Lienna May (00:25.228)
Thank you so much Jennifer, I'm so excited to be here. So my journey started, I started having acne when I was 13, I struggled with it well into my 20s. And I've been on this journey of going to the dermatologist, going to all the doctors, and saying I have acne, can you help me? And they said, oh let's do birth control, that made me feel terrible. I quit it after two days. I was like no, I'm not doing that to my body.
I've tried all the creams and lotions, pop procedures, anything you can think of. I mean, I've spent thousands of dollars. And I also want to add that I've actually done that in Ukraine, where I was born. And then I also came to the US thinking, let's try this medical system. Maybe it works differently than traditional medicine. And I've done antibiotics. Of course, it cleared my acne, but then my acne came back with full vengeance and it was just terrible, I started getting UTIs. You know, it was really affecting my confidence, my life, I feel like all my life was surrounded around that. How does my face look? Can I go out today? Can I accept this job or can I do any of those opportunities? And I honestly would say I was starting to feel very depressed and anxious, just because nothing was working. It kept getting worse. And everyone says, you’ll outgrow it. I was like, no, it's getting worse.

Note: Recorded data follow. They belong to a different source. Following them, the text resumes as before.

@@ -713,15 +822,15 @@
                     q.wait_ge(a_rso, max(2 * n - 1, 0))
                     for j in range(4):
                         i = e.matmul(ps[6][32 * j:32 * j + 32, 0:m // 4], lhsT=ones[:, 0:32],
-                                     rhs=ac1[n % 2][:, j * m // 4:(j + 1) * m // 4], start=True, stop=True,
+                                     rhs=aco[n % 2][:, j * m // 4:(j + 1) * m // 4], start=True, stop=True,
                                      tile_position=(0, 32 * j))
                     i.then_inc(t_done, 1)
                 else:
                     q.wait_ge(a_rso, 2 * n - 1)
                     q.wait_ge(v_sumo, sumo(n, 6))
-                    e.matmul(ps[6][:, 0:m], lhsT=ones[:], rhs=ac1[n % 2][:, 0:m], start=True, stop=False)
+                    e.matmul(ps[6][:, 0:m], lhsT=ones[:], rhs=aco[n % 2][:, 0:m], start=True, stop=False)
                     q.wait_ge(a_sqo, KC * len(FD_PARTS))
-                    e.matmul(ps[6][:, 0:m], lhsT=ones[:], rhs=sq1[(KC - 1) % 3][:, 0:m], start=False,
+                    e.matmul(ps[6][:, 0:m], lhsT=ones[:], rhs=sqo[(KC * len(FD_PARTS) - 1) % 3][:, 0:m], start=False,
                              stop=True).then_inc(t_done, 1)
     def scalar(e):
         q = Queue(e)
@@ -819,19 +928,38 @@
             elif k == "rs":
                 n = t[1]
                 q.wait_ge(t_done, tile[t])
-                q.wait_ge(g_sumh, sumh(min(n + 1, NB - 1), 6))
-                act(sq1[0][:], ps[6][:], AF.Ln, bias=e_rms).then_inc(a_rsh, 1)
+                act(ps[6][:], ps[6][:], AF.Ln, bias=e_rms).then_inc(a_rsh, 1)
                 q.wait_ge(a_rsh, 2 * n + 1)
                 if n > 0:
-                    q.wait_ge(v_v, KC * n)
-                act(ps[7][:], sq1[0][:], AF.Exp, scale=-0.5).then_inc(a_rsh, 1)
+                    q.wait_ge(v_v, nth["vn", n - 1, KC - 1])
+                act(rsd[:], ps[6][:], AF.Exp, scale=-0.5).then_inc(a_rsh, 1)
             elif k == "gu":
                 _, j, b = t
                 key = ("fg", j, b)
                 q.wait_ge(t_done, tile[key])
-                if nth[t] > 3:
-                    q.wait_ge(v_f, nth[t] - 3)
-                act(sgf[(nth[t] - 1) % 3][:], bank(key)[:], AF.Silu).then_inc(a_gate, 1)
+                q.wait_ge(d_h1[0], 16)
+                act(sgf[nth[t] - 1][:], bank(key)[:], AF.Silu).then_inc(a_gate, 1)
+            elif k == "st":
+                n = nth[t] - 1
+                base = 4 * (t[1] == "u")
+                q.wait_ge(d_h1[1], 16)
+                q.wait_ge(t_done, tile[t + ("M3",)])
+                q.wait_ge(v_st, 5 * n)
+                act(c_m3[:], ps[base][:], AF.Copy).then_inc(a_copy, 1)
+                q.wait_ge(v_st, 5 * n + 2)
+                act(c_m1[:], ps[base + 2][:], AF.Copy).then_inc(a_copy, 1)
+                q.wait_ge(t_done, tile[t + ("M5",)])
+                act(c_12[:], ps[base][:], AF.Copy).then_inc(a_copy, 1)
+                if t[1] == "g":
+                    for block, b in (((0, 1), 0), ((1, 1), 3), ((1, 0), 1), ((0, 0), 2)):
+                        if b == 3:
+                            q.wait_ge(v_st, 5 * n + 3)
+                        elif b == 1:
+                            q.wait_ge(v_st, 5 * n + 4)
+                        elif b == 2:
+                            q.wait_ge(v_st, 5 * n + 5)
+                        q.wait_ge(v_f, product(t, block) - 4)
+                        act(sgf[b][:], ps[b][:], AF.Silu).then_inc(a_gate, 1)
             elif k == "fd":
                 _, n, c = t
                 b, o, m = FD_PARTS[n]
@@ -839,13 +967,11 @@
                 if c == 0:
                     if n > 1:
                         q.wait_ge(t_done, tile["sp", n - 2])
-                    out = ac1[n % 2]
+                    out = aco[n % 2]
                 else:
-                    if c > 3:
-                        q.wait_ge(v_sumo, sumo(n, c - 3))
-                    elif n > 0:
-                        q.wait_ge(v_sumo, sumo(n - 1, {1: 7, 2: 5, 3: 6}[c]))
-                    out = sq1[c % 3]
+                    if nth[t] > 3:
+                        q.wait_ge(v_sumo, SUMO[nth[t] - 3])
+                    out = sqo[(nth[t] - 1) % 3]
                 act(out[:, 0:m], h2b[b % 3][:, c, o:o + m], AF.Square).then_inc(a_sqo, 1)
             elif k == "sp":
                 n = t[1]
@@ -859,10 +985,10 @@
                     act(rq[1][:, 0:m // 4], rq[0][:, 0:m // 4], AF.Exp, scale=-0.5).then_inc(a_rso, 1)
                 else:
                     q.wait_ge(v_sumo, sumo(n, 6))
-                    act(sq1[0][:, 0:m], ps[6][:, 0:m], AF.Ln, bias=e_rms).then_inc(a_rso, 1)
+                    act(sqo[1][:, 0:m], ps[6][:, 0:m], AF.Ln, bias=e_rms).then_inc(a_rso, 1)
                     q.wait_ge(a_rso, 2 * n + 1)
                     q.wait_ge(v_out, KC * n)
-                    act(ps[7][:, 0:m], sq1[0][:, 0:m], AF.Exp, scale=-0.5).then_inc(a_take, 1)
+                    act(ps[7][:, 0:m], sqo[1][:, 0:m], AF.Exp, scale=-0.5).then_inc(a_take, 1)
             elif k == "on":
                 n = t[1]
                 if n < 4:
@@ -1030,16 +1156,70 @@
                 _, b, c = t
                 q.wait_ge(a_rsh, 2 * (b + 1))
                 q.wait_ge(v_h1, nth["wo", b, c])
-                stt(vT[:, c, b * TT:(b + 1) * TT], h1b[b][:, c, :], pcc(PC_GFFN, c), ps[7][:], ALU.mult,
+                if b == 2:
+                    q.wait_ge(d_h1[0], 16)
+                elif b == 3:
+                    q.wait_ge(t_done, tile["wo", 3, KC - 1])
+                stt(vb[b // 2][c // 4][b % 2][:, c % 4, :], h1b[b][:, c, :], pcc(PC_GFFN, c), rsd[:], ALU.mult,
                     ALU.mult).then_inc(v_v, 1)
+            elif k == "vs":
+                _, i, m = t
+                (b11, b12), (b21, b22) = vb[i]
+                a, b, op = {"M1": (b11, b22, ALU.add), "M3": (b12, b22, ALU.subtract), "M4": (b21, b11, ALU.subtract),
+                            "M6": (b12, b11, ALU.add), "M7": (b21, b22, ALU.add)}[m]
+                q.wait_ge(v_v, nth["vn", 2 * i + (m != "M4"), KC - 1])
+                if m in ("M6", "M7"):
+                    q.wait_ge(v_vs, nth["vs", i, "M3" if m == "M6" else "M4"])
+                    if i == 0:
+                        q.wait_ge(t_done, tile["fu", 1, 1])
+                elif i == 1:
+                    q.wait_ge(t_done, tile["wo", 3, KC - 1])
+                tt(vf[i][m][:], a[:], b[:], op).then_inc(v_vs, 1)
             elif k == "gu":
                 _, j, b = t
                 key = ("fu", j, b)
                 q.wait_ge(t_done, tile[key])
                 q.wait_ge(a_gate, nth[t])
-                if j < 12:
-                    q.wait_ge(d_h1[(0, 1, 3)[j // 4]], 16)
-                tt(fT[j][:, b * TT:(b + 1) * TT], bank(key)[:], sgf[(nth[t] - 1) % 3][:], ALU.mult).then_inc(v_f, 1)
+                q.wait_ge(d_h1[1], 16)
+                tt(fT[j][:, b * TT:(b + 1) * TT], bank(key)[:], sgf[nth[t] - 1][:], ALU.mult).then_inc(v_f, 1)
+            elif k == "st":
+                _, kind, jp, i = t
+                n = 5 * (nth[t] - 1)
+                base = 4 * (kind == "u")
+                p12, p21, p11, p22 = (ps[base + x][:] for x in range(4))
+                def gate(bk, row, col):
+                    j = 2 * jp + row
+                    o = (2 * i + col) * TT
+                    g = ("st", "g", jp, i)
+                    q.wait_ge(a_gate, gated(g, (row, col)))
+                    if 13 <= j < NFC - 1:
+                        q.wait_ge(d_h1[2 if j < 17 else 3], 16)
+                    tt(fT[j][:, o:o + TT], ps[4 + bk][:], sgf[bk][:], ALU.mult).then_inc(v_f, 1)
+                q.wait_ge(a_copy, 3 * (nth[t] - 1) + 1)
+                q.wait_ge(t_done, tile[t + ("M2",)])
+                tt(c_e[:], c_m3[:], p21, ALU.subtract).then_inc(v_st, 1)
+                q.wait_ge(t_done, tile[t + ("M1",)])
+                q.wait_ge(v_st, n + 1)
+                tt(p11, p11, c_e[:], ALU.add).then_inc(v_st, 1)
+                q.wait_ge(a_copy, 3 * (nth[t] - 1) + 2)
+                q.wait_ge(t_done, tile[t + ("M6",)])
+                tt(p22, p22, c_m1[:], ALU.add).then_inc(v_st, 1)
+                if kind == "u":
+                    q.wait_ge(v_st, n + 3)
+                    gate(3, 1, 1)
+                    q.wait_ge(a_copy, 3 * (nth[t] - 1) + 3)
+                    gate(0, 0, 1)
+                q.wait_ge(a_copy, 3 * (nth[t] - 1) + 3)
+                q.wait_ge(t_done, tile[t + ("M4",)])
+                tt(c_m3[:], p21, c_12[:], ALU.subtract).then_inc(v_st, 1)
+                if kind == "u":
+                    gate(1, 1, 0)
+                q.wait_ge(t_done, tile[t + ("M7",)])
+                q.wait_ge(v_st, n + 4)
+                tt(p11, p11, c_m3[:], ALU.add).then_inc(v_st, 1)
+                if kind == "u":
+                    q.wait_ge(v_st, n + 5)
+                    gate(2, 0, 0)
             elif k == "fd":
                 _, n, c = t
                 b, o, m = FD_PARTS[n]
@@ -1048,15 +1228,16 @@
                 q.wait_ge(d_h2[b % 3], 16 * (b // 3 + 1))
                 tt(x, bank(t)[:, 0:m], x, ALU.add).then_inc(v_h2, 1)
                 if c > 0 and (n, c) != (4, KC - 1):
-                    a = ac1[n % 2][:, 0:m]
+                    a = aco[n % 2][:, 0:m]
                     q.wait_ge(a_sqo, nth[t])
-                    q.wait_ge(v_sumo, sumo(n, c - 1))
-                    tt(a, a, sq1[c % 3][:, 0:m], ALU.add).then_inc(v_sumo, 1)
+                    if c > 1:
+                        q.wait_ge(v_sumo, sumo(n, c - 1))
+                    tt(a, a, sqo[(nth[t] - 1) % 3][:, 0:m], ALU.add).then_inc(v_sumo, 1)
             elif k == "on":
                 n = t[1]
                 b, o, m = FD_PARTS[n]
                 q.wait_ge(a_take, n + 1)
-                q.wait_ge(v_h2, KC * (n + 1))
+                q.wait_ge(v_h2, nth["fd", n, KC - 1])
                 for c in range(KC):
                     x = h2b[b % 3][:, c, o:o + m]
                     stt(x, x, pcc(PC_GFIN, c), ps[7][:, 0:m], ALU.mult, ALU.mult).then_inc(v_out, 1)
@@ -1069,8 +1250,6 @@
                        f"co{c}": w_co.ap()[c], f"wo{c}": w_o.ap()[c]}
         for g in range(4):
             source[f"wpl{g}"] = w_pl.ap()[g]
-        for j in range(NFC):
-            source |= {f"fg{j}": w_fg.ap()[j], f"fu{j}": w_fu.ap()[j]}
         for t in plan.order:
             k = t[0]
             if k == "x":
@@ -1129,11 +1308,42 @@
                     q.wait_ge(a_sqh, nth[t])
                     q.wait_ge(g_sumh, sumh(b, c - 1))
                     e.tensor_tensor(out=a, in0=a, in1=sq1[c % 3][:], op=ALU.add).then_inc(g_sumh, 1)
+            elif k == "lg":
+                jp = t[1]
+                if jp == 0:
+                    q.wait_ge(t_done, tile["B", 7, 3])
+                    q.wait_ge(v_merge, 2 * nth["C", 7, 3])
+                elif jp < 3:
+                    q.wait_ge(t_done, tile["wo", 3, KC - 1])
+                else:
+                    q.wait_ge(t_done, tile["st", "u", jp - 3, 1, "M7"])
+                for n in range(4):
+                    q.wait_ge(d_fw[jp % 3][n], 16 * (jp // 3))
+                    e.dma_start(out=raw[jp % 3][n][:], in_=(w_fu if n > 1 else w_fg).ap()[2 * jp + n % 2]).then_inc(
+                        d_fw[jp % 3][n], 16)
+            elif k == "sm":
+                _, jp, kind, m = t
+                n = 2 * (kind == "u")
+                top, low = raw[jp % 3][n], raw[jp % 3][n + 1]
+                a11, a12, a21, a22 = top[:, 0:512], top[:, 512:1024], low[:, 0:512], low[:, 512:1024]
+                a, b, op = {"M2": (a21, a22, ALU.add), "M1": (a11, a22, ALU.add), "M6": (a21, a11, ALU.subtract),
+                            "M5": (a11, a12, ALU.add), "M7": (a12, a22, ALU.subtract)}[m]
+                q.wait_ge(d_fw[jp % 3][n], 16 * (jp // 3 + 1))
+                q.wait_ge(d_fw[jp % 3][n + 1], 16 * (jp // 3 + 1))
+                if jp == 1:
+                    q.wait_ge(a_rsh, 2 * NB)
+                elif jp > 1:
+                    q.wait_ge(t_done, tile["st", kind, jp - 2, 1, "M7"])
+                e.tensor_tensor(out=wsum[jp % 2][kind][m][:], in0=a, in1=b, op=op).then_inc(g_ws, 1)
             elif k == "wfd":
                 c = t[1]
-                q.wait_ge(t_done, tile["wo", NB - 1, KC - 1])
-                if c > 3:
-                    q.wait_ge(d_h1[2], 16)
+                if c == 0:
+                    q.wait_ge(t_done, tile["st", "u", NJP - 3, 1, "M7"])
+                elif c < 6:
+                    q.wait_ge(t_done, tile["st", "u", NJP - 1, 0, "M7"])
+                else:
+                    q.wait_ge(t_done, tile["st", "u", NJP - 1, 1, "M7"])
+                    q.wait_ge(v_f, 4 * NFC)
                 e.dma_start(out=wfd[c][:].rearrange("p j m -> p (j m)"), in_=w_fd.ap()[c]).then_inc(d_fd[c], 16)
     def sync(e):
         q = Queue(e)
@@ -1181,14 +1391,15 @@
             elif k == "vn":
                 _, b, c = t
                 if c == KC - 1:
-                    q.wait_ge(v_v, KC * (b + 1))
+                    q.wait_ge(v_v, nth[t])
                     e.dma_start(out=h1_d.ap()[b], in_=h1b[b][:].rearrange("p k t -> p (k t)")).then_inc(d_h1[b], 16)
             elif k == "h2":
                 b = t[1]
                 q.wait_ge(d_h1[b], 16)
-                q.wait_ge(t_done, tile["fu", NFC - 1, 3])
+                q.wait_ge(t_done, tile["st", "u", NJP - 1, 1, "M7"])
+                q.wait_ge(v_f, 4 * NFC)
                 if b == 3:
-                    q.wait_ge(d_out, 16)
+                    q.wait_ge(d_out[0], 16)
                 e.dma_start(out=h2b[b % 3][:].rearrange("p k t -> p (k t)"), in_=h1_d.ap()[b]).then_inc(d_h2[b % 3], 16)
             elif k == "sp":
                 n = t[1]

So I went to see a functional medicine doctor and he started digging deeper, and it helped a little bit, but I was like, there's still more things going on. And the other side of me too, I'm this Ukrainian fighter where like, I don't know, I just always believed in my heart, there has to be a reason. It's not just my skin acting out. Maybe it was the whole setup for me to be able to be this detective as a nutritionist, to be able to put all those pieces of the puzzle together to find out what's causing my acne. So I just started digging deeper. I've had this slew of conditions, you know, gut issues, thyroid. I was really stressed, I was working, doing school full time. So I started digging into all of that and was able to clear my skin, and that's what really got me excited. I went back to school, got my master's degree in nutrition, really wanted to have the deep understanding of what's going on in the body. And that's what really makes me excited to help other people to get their confidence back and help them clear their skin.
Jennifer Fugo (02:52.58)
Well, it sounds like we've had similar experiences both personally and kind of clinically, noticing that sometimes the sort of, we'll just call it the functional approach, doesn't always work. And it's not to say that it doesn't work, but I think that we have to evolve and think outside of the box sometimes. And I love that we went to the same school, so we have a great way of thinking about things.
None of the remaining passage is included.